Updated: Jun 28, 2022




After long weeks of restlessness, the veil of lockdown slowly lifts. During transition, best days are spent communicating with clients and imagining future trips. This, plus creating strategic marketing plans, navigating fluctuating supplier policies, expediting client refunds, handling rebookings. Wide open schedule gaps remain. Has Summer ever felt this welcome or sprouted so colorfully? As is my custom, I’m going outside for some perspective and inspiration.


Scanning the green scene, a familiar blight emerges. Our aged, washed out shed looms, a massive ogre in the landscape. Years of constant sun have bleached its once dazzling Carolina blue coat to an azure whisper. The trim appears battered with artillery from voracious carpenter bees, wood rot has devoured the door, flower boxes hang forlornly, twiggy leaves obliterate the foundation. If sheds could talk, I’d hear Save Me.


With personal travel plans on hold and extra time, revitalization begins. First, prep work: cleaning the siding, filling holes, clearing debris. Color? Rhyme time alert: let’s redo with a new blue hue! This, a deeper marine tone resonant of seaside vacations, adding depth to the structure and pop in its corner. Predictably, my resdesign zeal is gradually diminished by the magnitude of the project. Muscles groan, stretching to reach cracks in high spots. Engaging in audacious gymnastic maneuvers, I’m reminded urgent care is only 5 minutes away. Painting typically puts me in zen mode. Losing myself to indigo strokes against the weary wood grain, I begin reflecting on the analogies of pandemic painting and future travel expectations.

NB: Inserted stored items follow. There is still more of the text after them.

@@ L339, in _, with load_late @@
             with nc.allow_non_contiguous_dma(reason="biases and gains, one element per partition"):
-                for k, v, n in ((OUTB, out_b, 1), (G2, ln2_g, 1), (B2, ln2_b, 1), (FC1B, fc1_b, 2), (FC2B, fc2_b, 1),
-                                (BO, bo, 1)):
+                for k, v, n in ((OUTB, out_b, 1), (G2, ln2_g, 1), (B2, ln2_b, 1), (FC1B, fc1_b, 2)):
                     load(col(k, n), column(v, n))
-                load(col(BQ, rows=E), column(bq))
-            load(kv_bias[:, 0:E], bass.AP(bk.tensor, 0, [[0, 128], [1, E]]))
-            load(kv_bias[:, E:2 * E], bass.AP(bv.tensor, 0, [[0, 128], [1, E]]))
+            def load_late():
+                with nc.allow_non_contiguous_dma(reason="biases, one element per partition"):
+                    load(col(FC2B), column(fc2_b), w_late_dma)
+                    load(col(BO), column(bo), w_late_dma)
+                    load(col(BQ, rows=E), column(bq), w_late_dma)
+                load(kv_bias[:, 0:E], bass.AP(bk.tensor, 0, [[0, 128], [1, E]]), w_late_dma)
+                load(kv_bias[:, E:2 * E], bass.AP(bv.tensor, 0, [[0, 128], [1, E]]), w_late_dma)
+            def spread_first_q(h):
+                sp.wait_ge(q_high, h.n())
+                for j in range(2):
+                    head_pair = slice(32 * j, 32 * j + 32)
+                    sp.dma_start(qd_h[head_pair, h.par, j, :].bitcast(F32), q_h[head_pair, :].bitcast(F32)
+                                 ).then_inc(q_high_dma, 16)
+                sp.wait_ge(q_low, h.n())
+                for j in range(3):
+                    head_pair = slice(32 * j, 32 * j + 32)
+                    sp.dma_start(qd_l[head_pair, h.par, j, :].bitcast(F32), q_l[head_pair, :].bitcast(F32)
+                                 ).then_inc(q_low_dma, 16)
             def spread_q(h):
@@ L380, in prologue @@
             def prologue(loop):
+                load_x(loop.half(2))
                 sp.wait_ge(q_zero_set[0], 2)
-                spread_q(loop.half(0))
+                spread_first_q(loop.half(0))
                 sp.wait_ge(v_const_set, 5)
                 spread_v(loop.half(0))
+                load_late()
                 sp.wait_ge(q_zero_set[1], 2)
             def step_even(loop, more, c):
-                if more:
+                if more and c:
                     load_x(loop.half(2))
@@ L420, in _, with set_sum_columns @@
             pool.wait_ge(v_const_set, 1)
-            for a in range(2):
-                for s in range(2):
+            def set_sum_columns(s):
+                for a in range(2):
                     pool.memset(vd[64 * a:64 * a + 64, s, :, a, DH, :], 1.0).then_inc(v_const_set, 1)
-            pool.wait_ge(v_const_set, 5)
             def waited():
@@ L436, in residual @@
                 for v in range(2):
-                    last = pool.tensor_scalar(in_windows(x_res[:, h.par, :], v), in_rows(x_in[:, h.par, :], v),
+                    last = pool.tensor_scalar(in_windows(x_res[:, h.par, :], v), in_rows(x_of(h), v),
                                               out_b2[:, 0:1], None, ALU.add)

Out with the old, in with the new. Our travel world is getting a major reboot. Beyond more thorough cleaning/sanitation measures, PPE wear, enhanced airline and hotel check in/processing methods for customers, simply getting through security and onto a plane will be a journey. Good news: TSA rules have changed to allow 12oz sanitizer containers until “further notice”. Flip side: alarmingly, though fewer people are traveling, more illegal items are being confiscated, to include loaded guns, razors in shoes, pyrotechnics and grenades*. Kudos, TSA for such vigilance and dedication! For mutual trip joy, let’s all just agree to keep the weaponry at home.


Preflight COVID-19 testing for passengers and enhanced screening measures are already being implemented by numerous global carriers. Several airlines have enacted various measures to enable social distancing, such as keeping passengers in gate areas until their row is called, boarding back to front, blocking some middle seats. Flight attendants will be masked with increasingly similar requirements for passengers on many airlines. This may seem a bit uncomfortable at first, but with the ultimate goal of maximum safety and health for all concerned, certainly worthwhile.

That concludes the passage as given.